The paper tackles the problem of target speaker extraction by proposing a training-free multi-step inference method that iteratively refines speech estimates using a frozen pretrained model, achieving consistent gains in metrics like SI-SDRi when ground-truth is available and enabling controllable extraction preferences through joint metric optimization.

Target speaker extraction (TSE) aims to recover a target speaker's speech from a mixture using a reference utterance as a cue. Most TSE systems adopt conditional auto-encoder architectures with one-step inference. Inspired by test-time scaling, we propose a training-free multi-step inference method that enables iterative refinement with a frozen pretrained model. At each step, new candidates are generated by interpolating the original mixture and the previous estimate, and the best candidate is selected for further refinement until convergence.
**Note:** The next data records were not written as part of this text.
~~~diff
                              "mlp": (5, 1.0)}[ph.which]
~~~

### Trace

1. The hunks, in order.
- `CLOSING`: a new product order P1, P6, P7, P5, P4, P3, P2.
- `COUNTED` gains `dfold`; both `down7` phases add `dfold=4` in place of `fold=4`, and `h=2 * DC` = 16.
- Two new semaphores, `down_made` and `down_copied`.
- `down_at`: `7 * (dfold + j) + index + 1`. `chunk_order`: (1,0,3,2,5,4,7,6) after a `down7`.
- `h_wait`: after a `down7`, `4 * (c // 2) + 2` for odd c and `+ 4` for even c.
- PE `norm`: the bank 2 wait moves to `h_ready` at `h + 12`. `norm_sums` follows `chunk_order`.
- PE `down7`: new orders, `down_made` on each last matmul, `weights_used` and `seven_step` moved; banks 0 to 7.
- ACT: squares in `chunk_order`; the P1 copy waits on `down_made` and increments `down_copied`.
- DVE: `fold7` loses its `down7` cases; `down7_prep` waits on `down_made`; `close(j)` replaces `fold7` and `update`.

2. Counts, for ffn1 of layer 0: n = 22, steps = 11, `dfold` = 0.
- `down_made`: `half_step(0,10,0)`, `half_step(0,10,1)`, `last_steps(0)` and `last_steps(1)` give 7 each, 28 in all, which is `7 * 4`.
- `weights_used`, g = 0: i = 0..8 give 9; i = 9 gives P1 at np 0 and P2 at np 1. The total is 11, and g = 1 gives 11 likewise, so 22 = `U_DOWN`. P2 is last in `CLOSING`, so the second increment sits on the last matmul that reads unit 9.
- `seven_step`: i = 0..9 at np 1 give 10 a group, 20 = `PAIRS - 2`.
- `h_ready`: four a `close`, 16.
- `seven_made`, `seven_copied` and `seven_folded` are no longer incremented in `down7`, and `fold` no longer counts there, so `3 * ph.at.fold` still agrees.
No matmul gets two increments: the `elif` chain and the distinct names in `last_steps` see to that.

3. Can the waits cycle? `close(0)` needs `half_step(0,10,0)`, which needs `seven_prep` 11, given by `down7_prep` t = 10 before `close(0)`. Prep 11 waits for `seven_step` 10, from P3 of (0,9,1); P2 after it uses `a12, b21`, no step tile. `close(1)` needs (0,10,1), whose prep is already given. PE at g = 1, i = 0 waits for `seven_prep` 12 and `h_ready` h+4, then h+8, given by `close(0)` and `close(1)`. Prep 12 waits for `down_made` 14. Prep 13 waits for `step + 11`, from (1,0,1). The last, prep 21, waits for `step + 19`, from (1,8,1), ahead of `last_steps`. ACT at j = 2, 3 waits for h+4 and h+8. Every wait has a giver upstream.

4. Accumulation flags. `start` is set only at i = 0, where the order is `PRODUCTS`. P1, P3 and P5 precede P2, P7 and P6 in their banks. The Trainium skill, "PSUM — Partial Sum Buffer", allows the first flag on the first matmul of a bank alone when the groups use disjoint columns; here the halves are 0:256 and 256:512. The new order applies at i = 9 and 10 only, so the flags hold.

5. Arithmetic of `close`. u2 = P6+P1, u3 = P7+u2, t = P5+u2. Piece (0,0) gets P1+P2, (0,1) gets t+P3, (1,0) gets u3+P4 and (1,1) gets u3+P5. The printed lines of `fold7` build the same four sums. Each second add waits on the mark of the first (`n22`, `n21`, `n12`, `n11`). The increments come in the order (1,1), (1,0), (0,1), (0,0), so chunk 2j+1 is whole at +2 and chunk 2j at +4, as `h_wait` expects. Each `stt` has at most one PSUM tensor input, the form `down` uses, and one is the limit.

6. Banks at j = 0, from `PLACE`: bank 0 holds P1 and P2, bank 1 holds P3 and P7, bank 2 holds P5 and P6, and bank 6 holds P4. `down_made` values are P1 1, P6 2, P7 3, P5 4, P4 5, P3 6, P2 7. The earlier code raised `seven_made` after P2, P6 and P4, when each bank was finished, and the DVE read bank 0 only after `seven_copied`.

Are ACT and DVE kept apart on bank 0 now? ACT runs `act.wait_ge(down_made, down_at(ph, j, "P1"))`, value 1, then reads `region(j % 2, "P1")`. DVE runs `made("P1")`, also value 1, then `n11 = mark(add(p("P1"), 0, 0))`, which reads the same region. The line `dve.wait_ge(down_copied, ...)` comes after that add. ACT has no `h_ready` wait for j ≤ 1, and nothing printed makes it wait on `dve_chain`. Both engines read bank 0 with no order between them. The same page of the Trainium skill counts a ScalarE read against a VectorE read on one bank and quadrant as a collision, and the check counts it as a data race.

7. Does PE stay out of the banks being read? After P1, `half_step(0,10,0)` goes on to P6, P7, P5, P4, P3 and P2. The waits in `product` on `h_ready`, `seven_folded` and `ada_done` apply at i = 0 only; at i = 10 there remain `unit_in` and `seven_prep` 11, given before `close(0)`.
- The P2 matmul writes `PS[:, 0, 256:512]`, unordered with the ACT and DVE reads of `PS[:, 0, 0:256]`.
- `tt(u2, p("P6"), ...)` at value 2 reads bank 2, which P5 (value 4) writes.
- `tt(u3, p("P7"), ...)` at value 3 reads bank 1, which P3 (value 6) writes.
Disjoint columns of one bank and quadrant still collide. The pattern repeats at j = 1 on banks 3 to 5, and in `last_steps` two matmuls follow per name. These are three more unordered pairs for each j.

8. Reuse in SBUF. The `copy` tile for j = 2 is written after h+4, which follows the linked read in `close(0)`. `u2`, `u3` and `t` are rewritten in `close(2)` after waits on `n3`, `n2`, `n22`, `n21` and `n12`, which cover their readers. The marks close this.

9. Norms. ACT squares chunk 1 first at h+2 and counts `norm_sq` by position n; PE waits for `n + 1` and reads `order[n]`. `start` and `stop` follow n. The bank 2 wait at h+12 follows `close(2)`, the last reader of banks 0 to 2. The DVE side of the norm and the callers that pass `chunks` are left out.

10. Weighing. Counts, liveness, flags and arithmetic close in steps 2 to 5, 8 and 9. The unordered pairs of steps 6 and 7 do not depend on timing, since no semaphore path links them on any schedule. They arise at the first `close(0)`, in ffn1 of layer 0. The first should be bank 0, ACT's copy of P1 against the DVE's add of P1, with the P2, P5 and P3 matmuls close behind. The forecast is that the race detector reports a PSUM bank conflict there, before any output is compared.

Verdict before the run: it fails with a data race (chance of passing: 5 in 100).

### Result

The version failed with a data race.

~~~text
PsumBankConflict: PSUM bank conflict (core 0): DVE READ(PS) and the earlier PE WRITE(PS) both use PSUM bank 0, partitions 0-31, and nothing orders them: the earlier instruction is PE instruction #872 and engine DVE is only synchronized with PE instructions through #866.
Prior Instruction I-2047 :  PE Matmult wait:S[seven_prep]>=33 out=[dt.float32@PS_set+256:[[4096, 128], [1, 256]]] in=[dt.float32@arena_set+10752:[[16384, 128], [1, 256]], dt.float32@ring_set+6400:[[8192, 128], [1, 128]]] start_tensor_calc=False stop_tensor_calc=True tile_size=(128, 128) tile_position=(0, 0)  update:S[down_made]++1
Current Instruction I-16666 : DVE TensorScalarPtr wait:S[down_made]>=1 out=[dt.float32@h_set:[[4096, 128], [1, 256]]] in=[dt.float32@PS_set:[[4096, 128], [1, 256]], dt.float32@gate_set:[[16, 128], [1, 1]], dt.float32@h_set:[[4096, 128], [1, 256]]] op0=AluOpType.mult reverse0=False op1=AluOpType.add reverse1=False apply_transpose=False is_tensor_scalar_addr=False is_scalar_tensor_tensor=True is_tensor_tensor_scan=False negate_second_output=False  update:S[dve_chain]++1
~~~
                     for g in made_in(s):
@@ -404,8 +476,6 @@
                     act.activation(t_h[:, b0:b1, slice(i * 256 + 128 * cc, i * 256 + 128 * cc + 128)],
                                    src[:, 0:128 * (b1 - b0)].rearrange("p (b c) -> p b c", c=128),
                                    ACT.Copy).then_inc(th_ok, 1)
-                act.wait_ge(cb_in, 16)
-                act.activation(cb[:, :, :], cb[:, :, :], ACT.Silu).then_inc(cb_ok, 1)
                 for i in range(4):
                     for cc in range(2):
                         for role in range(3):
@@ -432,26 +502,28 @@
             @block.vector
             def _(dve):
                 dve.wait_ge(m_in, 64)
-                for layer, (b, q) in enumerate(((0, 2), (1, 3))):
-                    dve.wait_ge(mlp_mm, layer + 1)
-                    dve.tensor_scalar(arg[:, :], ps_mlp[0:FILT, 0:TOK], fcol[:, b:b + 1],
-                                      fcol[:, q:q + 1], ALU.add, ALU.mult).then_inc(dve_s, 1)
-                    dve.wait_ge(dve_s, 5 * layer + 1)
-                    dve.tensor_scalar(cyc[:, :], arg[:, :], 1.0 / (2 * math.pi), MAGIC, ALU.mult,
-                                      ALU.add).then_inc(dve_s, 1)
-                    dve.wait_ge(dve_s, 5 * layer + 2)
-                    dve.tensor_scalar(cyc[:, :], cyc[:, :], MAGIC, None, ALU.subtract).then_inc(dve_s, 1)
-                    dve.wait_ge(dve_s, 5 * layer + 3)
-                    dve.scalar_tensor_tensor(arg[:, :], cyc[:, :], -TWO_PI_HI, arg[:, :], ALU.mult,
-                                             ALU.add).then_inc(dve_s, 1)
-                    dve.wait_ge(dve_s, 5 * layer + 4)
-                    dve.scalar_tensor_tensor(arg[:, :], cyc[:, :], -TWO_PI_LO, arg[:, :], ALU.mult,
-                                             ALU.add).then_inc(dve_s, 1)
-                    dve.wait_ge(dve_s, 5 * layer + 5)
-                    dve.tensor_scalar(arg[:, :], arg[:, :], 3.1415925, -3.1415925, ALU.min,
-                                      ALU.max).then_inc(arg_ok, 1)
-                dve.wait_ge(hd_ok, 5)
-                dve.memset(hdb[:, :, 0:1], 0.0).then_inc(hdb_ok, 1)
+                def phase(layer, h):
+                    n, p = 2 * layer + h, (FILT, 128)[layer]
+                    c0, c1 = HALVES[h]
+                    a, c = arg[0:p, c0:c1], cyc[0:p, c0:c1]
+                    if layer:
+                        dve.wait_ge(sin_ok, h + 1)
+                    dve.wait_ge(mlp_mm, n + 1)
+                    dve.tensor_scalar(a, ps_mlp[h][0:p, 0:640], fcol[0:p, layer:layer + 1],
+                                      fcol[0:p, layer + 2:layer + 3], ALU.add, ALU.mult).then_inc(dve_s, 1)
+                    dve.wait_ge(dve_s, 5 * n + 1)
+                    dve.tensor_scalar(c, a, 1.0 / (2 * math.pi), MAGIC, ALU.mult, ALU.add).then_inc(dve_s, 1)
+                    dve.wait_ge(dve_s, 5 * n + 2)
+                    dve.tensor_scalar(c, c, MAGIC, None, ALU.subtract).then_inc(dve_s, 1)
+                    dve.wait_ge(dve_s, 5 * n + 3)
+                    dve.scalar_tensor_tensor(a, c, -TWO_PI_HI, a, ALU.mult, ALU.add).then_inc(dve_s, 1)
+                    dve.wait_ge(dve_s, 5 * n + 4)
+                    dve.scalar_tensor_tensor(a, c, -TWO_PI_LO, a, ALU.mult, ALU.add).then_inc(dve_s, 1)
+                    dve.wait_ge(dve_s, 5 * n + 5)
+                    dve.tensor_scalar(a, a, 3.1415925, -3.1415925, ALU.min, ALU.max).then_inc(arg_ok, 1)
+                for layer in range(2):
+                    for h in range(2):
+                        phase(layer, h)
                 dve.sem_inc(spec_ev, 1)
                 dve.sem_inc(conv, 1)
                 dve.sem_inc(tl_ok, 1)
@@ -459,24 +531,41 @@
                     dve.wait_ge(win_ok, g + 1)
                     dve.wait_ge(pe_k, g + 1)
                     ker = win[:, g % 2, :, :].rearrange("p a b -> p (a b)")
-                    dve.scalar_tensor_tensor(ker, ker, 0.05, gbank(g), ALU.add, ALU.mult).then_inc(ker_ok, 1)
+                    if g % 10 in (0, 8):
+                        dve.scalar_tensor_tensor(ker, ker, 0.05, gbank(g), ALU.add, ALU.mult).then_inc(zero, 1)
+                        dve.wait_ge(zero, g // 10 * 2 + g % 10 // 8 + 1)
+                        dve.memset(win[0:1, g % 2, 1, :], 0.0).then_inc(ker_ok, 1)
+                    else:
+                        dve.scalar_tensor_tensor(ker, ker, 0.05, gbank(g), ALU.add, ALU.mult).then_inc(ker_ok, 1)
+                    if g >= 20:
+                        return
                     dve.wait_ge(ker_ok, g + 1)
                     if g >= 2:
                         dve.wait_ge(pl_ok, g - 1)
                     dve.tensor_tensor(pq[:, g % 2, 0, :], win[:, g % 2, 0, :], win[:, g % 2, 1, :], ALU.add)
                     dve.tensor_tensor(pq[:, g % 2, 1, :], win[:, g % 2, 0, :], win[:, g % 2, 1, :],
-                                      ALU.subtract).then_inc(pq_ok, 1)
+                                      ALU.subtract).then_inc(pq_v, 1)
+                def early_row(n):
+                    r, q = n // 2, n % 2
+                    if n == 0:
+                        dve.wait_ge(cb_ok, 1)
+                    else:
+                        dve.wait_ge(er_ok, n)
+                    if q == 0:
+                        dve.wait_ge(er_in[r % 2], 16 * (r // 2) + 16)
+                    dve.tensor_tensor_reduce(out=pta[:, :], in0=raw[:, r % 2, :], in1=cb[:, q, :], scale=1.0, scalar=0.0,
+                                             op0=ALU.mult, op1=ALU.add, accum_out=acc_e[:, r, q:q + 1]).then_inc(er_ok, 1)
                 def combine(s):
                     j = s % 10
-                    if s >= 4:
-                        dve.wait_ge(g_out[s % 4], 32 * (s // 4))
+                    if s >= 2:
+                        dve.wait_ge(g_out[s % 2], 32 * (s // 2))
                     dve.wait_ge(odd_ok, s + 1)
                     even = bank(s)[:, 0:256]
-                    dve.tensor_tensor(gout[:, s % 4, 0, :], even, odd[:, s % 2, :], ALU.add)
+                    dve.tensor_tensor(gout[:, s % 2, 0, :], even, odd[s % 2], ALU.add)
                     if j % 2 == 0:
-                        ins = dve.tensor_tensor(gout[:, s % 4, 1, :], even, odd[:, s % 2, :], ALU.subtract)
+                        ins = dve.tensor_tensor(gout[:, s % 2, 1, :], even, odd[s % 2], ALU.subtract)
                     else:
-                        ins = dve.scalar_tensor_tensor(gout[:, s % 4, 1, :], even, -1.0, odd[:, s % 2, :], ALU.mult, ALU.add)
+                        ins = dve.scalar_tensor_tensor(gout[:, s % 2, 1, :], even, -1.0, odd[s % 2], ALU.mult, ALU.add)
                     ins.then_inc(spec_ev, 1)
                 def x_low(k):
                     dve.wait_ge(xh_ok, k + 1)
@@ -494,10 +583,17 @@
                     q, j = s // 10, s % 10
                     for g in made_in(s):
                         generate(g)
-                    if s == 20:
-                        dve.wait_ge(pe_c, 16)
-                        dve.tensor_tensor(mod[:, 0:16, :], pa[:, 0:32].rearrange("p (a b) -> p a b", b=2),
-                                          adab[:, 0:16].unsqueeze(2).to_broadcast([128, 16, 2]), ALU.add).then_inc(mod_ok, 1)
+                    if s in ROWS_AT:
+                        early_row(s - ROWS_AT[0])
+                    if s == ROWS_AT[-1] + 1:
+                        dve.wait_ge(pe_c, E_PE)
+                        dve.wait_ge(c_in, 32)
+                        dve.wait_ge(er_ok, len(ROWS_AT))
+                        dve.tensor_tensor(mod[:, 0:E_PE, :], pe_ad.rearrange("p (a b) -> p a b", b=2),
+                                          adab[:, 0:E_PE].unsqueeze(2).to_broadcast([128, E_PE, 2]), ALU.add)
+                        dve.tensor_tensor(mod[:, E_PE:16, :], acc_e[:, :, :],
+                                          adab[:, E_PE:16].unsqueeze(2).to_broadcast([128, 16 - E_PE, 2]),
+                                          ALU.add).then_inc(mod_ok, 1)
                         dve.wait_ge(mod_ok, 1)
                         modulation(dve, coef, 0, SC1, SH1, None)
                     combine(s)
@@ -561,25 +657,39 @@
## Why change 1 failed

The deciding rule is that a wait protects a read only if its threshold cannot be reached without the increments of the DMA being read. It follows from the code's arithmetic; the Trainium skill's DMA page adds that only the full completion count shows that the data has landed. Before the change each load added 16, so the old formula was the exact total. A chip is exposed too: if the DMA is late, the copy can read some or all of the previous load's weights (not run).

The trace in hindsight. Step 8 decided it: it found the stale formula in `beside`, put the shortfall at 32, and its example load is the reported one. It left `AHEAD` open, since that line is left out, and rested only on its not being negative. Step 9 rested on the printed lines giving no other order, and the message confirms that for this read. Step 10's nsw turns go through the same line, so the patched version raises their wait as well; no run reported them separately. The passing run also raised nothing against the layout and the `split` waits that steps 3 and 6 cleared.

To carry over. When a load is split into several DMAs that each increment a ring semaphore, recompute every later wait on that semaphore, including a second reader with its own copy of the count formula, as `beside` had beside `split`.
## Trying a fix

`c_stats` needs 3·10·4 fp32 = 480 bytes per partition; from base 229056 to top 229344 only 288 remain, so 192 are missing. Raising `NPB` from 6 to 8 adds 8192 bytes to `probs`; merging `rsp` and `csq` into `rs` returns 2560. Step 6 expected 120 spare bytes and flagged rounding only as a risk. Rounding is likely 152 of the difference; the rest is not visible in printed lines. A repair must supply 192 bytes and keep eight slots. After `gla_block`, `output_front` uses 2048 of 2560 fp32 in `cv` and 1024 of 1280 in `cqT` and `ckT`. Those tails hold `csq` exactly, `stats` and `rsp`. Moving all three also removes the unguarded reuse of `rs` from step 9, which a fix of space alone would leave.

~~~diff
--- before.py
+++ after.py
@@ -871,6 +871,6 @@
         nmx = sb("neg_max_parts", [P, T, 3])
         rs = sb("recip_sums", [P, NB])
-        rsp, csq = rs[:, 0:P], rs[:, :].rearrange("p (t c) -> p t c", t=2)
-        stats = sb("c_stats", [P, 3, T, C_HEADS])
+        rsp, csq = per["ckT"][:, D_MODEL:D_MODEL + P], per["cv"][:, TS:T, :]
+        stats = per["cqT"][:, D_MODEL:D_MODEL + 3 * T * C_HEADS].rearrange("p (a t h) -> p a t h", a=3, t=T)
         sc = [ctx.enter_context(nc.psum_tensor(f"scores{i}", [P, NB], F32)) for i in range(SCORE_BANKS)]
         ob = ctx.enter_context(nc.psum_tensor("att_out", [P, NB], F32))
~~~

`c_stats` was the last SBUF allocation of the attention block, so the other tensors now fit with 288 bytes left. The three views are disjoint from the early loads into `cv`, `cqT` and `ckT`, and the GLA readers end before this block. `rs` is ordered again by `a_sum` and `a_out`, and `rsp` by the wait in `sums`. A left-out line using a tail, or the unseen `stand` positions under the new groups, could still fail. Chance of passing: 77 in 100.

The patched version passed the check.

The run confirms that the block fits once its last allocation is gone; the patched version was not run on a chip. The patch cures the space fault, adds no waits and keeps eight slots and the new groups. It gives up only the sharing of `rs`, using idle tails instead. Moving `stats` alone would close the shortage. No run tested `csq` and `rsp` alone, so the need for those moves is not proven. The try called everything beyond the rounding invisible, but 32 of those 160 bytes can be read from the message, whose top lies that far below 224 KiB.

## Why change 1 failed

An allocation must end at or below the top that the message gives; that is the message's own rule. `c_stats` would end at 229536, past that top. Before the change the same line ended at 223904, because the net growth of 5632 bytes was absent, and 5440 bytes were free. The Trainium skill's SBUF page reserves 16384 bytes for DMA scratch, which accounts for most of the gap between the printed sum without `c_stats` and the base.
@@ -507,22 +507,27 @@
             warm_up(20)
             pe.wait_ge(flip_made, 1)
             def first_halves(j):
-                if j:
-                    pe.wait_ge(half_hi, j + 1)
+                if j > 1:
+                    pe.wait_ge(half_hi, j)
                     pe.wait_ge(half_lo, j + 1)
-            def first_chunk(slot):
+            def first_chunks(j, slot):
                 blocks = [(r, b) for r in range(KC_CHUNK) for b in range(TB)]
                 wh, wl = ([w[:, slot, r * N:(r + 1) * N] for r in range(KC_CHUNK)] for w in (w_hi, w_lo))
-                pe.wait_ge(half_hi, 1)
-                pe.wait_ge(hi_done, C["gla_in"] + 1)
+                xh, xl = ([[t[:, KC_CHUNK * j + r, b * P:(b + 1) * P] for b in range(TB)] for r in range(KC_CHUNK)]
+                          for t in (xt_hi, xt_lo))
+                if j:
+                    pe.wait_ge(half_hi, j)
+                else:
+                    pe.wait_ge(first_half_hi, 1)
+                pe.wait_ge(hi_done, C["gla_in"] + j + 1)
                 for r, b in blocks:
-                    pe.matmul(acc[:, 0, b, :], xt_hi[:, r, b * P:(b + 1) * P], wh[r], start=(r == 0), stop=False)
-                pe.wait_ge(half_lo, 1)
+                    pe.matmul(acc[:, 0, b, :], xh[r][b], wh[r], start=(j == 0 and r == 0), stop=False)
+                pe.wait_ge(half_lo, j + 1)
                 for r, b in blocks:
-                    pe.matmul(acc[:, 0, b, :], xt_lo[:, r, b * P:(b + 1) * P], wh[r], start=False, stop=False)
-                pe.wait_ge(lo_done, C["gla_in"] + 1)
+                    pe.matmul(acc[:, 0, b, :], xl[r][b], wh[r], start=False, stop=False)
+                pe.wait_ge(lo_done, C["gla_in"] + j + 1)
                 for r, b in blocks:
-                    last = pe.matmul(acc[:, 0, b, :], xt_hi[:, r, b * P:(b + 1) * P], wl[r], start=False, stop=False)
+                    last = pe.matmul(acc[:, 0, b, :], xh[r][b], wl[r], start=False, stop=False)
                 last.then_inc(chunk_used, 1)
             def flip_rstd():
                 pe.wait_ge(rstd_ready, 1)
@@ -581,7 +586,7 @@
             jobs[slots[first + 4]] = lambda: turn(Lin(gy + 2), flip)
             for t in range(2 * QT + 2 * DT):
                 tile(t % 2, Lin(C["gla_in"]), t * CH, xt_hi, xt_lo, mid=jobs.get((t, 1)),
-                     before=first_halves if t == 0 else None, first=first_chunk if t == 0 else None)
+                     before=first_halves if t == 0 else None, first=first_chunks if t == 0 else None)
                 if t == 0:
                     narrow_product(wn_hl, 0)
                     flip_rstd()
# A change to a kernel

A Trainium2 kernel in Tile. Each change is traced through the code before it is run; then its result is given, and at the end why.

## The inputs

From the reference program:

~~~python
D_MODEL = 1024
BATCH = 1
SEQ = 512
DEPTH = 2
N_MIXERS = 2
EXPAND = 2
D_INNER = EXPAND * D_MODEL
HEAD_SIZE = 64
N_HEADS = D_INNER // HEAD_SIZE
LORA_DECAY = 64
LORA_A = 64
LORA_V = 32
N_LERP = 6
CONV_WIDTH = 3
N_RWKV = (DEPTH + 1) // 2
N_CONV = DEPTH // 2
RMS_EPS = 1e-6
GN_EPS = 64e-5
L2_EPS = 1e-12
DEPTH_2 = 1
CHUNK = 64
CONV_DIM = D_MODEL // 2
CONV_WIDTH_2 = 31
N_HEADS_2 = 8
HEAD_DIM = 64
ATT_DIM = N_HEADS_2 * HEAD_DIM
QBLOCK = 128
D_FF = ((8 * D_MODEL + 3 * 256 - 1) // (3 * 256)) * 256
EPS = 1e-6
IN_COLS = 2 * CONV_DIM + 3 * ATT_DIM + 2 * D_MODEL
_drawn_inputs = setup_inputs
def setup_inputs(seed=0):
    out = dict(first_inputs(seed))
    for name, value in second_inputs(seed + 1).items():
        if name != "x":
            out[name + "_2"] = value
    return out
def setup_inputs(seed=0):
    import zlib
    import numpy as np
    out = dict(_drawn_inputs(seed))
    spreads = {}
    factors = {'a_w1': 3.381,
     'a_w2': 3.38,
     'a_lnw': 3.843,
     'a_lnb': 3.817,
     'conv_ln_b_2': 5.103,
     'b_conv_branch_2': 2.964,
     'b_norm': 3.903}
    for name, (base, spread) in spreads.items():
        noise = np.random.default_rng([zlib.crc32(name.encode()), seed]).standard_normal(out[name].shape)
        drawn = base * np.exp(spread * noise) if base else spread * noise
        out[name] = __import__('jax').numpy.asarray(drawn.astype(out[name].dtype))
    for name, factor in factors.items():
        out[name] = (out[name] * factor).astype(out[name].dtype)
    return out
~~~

Experiments show that, when ground-truth target speech is available, optimizing an intrusive metric (SI-SDRi) yields consistent gains across multiple evaluation metrics. Without ground truth, optimizing non-intrusive metrics (UTMOS or SpkSim) improves the corresponding metric but may hurt others. We therefore introduce joint metric optimization to balance these objectives, enabling controllable extraction preferences for practical deployment.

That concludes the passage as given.